Summary
Capital One Financial Corporation (COF) announced a significant strategic move by entering into a definitive merger agreement with Hibernia Corporation, a Louisiana-based financial institution. This transaction, valued at approximately $5.3 billion based on Capital One's stock price at the time, represents a substantial expansion for Capital One. Under the terms of the agreement, Hibernia shareholders will have the option to receive a combination of cash and Capital One common stock, with the total per-share consideration equivalent to $15.35 plus 0.2261 shares of Capital One stock, based on a five-day average trading price. The merger is subject to customary closing conditions, including regulatory and shareholder approvals. This acquisition is poised to significantly increase Capital One's market presence and scale. The agreement outlines standard provisions, including mutual covenants to conduct business in the ordinary course and restrictions on Hibernia seeking alternative business combinations. The inclusion of Hibernia's Chairman, E.R. Campbell, on Capital One's Board of Directors post-merger signals a degree of integration.
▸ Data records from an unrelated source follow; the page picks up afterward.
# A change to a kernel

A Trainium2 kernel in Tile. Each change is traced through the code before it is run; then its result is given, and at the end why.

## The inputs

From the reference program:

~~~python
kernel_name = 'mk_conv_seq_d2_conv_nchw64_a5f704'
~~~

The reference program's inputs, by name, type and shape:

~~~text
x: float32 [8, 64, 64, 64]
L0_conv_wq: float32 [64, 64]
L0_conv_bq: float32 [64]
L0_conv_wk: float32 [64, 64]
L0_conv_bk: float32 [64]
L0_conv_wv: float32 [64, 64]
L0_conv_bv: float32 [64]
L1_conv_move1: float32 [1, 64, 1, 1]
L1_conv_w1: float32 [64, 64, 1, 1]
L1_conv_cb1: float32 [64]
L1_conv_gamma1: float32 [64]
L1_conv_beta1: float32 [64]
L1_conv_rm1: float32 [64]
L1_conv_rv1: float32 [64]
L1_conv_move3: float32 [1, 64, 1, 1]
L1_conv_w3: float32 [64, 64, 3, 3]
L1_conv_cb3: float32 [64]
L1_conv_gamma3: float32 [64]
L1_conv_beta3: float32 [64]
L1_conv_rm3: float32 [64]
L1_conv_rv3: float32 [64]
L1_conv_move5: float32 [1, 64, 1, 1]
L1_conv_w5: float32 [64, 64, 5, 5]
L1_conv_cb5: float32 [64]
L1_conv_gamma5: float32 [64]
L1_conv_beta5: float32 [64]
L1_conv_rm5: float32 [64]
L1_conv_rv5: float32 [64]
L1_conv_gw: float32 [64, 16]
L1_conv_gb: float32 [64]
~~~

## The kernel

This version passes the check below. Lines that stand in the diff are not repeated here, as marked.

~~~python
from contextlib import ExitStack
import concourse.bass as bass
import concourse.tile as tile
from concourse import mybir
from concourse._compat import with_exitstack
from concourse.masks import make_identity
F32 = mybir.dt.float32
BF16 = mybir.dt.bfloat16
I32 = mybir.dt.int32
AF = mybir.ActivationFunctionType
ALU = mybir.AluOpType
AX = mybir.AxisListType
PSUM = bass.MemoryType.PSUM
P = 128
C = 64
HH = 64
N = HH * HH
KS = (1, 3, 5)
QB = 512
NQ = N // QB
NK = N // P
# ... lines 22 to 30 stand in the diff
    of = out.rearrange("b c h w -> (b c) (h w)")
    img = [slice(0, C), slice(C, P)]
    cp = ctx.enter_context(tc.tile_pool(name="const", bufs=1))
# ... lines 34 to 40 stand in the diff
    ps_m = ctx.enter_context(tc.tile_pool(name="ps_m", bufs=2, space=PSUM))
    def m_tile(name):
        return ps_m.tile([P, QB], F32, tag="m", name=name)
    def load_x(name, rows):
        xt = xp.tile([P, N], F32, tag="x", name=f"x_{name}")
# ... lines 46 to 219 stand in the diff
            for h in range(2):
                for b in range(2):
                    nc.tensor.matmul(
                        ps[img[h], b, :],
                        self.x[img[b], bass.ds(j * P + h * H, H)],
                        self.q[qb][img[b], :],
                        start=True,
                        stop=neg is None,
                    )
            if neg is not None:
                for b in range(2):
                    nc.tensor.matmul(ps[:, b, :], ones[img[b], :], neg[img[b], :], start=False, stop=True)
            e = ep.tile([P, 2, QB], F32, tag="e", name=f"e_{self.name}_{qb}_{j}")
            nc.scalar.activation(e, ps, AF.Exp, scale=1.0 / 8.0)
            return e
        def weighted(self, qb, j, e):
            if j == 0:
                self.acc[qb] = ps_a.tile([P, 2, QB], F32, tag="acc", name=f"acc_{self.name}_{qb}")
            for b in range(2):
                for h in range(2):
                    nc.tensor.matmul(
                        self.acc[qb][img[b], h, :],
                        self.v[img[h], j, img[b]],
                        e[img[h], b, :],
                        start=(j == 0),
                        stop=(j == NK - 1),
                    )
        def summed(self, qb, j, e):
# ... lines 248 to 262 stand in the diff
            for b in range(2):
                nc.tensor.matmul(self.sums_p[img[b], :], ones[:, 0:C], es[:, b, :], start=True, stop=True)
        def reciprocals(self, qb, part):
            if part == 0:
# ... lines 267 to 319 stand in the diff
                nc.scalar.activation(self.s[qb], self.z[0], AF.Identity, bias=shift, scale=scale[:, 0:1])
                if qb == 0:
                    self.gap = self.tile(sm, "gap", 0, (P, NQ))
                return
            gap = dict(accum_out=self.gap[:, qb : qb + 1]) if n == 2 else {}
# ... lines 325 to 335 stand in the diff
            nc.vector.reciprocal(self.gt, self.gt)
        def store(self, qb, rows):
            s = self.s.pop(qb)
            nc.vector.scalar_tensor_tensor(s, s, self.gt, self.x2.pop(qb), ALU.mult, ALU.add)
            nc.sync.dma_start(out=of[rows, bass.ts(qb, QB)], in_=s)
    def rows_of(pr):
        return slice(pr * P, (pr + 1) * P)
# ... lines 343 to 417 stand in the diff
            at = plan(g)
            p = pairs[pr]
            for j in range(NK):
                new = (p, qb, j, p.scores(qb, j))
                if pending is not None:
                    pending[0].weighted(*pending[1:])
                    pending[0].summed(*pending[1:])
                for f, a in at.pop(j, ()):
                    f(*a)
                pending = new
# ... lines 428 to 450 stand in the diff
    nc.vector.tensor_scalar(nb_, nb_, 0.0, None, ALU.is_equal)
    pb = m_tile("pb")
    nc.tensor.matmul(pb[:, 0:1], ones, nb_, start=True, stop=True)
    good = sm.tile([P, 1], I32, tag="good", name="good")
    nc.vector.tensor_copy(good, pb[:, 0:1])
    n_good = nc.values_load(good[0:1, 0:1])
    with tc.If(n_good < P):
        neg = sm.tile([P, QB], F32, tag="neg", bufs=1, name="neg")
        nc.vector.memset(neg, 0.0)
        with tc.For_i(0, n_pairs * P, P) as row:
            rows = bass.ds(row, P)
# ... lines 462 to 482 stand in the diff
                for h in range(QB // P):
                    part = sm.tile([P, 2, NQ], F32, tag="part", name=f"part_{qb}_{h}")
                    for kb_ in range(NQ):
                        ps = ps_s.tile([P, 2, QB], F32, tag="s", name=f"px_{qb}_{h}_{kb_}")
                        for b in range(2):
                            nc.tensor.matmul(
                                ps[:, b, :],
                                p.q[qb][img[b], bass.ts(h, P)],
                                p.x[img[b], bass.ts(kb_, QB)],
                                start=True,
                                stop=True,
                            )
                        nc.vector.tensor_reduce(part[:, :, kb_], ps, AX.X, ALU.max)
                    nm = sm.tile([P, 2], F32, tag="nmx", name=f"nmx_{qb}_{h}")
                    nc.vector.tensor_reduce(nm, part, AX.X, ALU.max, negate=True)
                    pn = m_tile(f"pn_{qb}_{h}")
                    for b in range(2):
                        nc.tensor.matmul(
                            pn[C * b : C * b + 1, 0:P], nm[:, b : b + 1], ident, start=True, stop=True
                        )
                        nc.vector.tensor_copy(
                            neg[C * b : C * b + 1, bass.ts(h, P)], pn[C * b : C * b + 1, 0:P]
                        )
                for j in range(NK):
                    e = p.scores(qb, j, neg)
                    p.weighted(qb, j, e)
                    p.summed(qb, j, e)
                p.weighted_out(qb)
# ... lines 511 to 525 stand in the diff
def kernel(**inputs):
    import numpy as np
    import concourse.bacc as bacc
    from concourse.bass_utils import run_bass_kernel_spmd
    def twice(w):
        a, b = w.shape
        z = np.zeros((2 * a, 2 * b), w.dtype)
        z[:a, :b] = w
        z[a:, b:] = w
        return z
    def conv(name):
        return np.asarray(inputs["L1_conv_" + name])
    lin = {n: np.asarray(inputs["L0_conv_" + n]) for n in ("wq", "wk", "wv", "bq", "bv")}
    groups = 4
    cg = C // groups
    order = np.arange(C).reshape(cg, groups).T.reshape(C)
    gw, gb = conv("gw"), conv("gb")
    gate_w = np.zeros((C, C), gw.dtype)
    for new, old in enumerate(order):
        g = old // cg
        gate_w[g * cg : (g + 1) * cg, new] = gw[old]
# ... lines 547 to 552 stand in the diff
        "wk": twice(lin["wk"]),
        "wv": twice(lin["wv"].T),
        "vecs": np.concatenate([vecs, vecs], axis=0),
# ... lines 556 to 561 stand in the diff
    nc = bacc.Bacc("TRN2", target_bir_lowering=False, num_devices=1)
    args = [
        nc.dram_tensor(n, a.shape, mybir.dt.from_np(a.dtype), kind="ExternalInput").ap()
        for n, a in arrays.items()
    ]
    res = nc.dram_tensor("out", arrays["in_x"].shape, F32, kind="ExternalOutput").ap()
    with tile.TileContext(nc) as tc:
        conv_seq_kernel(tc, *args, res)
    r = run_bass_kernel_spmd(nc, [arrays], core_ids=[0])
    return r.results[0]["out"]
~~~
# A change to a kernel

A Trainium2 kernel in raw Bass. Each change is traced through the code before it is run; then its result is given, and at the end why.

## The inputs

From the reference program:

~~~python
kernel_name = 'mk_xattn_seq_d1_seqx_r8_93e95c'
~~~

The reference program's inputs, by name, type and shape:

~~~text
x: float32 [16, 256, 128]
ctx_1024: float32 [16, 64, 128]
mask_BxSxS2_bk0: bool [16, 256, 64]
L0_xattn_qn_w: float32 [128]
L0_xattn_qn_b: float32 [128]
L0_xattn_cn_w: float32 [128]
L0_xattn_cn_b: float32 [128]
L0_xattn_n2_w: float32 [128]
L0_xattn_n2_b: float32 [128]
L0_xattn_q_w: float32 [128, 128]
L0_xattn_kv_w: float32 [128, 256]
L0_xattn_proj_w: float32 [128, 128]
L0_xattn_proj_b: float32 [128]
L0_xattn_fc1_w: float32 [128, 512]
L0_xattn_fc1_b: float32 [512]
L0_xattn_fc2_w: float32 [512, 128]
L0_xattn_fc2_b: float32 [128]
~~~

Investors should note the potential for proration in the stock/cash election for Hibernia shareholders and that the merger is expected to qualify as a tax-free reorganization, subject to counsel opinions.
Key Highlights
- 1Capital One Financial Corporation (COF) has entered into a definitive merger agreement with Hibernia Corporation.
- 2The total transaction value is approximately $5.3 billion, based on Capital One's stock price of $78.08 on March 4, 2005.
- 3Hibernia shareholders can elect to receive cash or Capital One common stock, with a value of $15.35 plus 0.2261 shares of COF stock per Hibernia share (subject to proration).
- 4The merger is subject to customary conditions, including approval from both companies' shareholders and regulatory bodies.
- 5Hibernia's Chairman, E.R. Campbell, will join Capital One's Board of Directors upon completion of the merger.
- 6The agreement includes mutual covenants to maintain ordinary course of business and exclusivity clauses for Hibernia regarding alternative transactions.
- 7The transaction is structured to qualify as a tax-free reorganization for federal income tax purposes, pending legal opinions.